スウィート・ウィリアムとジャニス・ジョップリンが出会ったのはずっと昔で、ジャニスがテキサス州ポート・アーサーから初めてサンフランシスコに来て、ヘイト・アシュベリー界隈をうろついて、自分と一発やってくれるバンドを物色している時のことだった。その時、スウィート・ウィリアムはディガーズの運営を手伝うのに忙しかった。ディガーズとはヒッピーの一団であり、フリークアウトしてストリートでたむろしている若者達に無料で食料を配るために、問屋から牛肉や野菜を盗んでくるなんてことをよくやっていた連中だ。彼がヘルズ・エンジェルズに加入してサンフランシスコ支部の副部長になったのは、その後のことである。スウィート・ウィリアムはエンジェルズの中で最も気性の荒い奴だったかもしれない。

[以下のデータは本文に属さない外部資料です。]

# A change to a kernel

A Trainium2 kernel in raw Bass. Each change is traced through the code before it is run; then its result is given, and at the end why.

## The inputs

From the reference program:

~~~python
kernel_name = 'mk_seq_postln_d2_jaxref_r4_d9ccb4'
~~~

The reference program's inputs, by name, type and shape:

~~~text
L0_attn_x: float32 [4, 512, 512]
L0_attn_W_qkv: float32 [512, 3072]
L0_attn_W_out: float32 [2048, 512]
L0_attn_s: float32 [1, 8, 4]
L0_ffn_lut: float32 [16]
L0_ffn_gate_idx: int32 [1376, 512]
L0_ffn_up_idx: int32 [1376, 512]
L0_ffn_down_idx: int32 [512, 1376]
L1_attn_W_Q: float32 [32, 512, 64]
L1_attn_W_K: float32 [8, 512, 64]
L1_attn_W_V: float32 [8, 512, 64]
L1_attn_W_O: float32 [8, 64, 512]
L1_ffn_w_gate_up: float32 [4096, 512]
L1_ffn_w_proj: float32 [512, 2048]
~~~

一方、ジャニスは、ヘルズ・エンジェルズにとっては恋人のような存在だった。ジャニスがヘルズ・エンジェルズ主催のダンス・パーティーでの演奏を260ドルのギャラで引き受けた時の話をしようか。
[ジャニス・ジョップリンとアルバート・グロスマン]
「事実よ」彼女がそう語ったのを私は覚えている。「たった260ドル! 普通なら260ドルなんて1分で稼ぐことが出来るっていうのにね。でも、ヘルズ・エンジェルズは大切なダチだから」
確かに友達なのだろうが、連中はやっぱりヘルズ・エンジェルズだ。彼等は10ドル札1枚分、ギャラをちょろまかそうとしたのだ。連中はパーティーの入場料としてひとりあたり1ドルを徴収していたのだが、パーティーが終わった時に、ジャニスのマネージャーであるアルバート・B・グロスマンには250ドルしか渡さなかったのだ。グロスマンは金を数えた後、「ちょっと待て」と言って、それを連中に突っ返した。「数え直せ。あんたらの帳簿に間違いがあっちゃいけないだろ」
この一件があったのは1970年3月、サンラファエルでだった。ジャニスは自分の新バンド、フル・ティルト・ブギー・バンドを結成したばかりで、まだツアーを行なってもおらず、これが人前で初めて行なう公演だった。ヘルズ・エンジェルズのパーティーに行った経験がない人は、ブルドーザーの一団が人間のように振る舞おうとしている様子を想像するといいだろう。彼等が歩くと体重で床がきしみ、その通り道にあった椅子やテーブルは全て押し潰される。彼等は歩きながら、ドスンと重たい音を立てて互いにぶつかり合い。ホールは水浸しの風呂場の中で泳いでるような状態だった。ジャニスが登場して歌い始めた頃には、しっかり立っていられる人間は殆ど残っていなかった。ジャニスはそれまで、アルバートやそのパートナーであるベネット・グロッツァーと一緒にテーブルについて、スウィート・ウィリアムがサンフランシスコ支部のメンバー全員と撮影した3.5時間長の映画について話していた。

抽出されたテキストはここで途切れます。